Task to complete:
Which lines in the records below contain the word "rearrange"? Return each of them.

Record excerpts:
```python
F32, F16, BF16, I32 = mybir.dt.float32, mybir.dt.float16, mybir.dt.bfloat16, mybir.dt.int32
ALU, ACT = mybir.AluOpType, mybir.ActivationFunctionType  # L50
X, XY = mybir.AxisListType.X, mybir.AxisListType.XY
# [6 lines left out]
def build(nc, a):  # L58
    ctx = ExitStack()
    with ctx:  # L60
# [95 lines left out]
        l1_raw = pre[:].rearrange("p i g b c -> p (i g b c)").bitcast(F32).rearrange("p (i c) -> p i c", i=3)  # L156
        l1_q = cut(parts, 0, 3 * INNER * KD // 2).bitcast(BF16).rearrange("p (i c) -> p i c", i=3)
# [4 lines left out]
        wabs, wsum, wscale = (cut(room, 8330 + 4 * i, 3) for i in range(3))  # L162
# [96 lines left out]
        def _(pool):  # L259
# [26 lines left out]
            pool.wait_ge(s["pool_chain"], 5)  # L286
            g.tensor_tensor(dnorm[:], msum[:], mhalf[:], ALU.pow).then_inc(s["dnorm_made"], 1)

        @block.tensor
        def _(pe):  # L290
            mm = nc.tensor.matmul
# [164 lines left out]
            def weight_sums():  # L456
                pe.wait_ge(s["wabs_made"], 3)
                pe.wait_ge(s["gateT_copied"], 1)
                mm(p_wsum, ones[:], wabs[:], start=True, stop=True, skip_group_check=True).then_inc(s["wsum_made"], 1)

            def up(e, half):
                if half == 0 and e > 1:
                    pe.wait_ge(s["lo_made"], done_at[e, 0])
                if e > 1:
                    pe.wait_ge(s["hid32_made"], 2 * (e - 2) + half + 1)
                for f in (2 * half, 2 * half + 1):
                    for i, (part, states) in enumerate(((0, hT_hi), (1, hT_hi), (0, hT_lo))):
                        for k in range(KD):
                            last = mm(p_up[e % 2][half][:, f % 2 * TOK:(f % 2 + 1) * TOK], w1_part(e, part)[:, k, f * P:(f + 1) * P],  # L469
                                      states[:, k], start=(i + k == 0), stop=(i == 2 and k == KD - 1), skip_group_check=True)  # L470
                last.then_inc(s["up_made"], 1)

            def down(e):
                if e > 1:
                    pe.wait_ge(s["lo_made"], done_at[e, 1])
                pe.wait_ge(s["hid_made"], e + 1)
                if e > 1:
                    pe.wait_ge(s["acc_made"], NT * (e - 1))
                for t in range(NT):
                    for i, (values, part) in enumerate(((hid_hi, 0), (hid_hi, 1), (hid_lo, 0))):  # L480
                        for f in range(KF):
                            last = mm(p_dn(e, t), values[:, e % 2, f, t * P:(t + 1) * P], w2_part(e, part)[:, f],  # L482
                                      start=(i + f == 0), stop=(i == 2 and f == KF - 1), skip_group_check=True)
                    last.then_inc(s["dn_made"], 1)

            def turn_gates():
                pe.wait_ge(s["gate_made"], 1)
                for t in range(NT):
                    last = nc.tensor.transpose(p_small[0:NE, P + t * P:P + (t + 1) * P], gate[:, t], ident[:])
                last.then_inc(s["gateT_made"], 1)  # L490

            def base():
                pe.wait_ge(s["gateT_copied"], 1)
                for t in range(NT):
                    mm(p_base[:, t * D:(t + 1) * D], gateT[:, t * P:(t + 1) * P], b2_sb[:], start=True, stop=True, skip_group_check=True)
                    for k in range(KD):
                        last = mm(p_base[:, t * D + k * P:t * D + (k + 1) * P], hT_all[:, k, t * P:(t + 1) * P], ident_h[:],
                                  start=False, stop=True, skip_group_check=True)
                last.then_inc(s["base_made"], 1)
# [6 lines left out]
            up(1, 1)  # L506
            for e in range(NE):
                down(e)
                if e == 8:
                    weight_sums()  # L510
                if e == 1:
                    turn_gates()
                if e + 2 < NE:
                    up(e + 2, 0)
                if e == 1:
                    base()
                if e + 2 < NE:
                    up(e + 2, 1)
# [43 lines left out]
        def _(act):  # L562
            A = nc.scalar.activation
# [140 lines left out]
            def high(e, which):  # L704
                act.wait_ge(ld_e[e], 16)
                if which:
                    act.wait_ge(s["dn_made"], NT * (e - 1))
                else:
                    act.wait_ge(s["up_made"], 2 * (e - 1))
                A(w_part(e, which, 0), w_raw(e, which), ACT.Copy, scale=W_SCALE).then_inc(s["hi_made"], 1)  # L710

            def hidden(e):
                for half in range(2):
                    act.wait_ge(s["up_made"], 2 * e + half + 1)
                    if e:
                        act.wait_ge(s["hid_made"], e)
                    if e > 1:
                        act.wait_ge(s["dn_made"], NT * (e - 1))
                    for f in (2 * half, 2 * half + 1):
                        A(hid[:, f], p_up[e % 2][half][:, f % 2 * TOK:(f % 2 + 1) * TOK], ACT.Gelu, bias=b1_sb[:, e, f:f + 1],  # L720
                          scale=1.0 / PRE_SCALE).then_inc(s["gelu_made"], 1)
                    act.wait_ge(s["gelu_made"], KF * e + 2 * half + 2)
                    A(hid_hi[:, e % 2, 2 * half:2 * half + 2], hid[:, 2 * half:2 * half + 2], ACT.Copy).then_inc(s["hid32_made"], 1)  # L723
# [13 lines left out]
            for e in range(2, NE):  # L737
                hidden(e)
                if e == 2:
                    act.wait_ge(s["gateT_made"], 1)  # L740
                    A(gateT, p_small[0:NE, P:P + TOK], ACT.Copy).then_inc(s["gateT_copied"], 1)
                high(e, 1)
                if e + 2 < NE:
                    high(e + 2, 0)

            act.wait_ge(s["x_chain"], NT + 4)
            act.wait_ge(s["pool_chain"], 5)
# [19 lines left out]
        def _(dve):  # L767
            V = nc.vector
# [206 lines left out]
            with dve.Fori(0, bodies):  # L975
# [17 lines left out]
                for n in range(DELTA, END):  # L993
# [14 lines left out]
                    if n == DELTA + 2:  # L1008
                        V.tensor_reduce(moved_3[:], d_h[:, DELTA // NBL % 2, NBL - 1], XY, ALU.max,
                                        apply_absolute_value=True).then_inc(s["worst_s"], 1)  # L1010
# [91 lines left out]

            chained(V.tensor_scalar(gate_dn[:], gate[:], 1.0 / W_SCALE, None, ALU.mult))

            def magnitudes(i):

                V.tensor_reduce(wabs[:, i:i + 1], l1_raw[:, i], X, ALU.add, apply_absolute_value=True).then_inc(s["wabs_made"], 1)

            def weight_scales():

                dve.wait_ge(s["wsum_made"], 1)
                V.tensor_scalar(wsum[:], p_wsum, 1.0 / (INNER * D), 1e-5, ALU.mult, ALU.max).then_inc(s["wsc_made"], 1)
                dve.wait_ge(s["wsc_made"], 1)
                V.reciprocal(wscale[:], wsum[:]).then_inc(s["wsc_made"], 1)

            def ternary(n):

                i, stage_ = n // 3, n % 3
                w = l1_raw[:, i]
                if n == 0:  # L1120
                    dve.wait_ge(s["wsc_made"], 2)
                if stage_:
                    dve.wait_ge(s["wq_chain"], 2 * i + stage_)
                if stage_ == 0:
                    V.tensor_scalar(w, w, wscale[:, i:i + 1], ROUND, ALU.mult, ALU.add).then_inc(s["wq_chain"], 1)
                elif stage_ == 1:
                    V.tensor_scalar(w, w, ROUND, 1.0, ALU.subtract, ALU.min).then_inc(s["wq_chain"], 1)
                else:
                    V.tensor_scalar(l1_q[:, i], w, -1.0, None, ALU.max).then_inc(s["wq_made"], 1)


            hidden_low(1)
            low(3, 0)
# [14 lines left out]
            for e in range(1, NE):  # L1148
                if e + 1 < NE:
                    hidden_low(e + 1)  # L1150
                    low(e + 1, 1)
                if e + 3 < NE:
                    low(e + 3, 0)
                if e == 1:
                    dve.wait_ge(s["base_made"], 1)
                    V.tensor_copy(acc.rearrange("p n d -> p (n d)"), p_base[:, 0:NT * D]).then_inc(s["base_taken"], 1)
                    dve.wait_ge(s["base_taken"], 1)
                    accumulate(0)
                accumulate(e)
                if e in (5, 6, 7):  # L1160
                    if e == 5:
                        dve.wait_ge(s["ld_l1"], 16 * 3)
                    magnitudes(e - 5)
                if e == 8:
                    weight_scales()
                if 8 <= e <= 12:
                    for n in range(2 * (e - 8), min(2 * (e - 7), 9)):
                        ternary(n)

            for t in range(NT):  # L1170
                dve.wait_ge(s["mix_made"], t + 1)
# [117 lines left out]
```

Task response:
        l1_raw = pre[:].rearrange("p i g b c -> p (i g b c)").bitcast(F32).rearrange("p (i c) -> p i c", i=3)  # L156
        l1_q = cut(parts, 0, 3 * INNER * KD // 2).bitcast(BF16).rearrange("p (i c) -> p i c", i=3)
                    V.tensor_copy(acc.rearrange("p n d -> p (n d)"), p_base[:, 0:NT * D]).then_inc(s["base_taken"], 1)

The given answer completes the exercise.